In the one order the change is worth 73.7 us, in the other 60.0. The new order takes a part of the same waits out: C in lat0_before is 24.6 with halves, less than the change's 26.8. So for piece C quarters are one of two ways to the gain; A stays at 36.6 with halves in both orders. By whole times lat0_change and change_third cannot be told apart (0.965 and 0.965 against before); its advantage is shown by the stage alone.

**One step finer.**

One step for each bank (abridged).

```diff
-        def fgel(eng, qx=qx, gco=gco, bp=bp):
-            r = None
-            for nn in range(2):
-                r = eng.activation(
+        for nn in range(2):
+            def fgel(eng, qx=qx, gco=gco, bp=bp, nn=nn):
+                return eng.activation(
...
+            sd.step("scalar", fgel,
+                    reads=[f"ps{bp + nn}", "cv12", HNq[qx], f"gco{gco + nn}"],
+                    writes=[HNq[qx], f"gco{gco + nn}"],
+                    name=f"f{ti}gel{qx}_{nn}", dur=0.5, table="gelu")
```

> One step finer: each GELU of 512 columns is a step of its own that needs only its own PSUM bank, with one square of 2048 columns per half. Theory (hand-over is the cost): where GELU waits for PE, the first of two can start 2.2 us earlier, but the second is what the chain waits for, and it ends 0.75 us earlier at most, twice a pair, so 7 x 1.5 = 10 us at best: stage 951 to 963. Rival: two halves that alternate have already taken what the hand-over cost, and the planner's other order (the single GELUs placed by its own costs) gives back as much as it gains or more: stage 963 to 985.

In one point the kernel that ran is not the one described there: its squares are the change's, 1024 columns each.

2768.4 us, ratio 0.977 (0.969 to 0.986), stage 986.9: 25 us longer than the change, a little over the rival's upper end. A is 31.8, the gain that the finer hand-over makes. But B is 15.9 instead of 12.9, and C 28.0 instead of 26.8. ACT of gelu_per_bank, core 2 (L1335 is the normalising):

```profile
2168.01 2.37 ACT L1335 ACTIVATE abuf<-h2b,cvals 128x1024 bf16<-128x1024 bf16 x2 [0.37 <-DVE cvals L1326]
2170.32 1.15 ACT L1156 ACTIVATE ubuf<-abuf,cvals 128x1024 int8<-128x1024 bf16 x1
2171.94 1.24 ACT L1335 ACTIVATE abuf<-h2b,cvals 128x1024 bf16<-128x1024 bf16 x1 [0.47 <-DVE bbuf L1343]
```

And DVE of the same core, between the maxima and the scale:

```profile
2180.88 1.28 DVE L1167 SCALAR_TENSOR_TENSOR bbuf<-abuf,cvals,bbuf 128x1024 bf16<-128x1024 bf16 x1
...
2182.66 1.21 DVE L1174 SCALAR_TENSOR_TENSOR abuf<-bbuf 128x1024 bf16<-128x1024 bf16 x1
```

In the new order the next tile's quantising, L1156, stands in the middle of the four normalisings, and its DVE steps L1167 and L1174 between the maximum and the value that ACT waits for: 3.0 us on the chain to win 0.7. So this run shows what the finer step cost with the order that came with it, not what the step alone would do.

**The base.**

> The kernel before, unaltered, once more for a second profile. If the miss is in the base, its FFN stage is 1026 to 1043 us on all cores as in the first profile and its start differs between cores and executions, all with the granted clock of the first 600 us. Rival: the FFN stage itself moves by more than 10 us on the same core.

::::

■ AIM OF THE EXERCISE
What lines of the material above include "alone"? Copy each one.

■ ANSWER TO THIS TASK
In the one order the change is worth 73.7 us, in the other 60.0. The new order takes a part of the same waits out: C in lat0_before is 24.6 with halves, less than the change's 26.8. So for piece C quarters are one of two ways to the gain; A stays at 36.6 with halves in both orders. By whole times lat0_change and change_third cannot be told apart (0.965 and 0.965 against before); its advantage is shown by the stage alone.
In the new order the next tile's quantising, L1156, stands in the middle of the four normalisings, and its DVE steps L1167 and L1174 between the maximum and the value that ACT waits for: 3.0 us on the chain to win 0.7. So this run shows what the finer step cost with the order that came with it, not what the step alone would do.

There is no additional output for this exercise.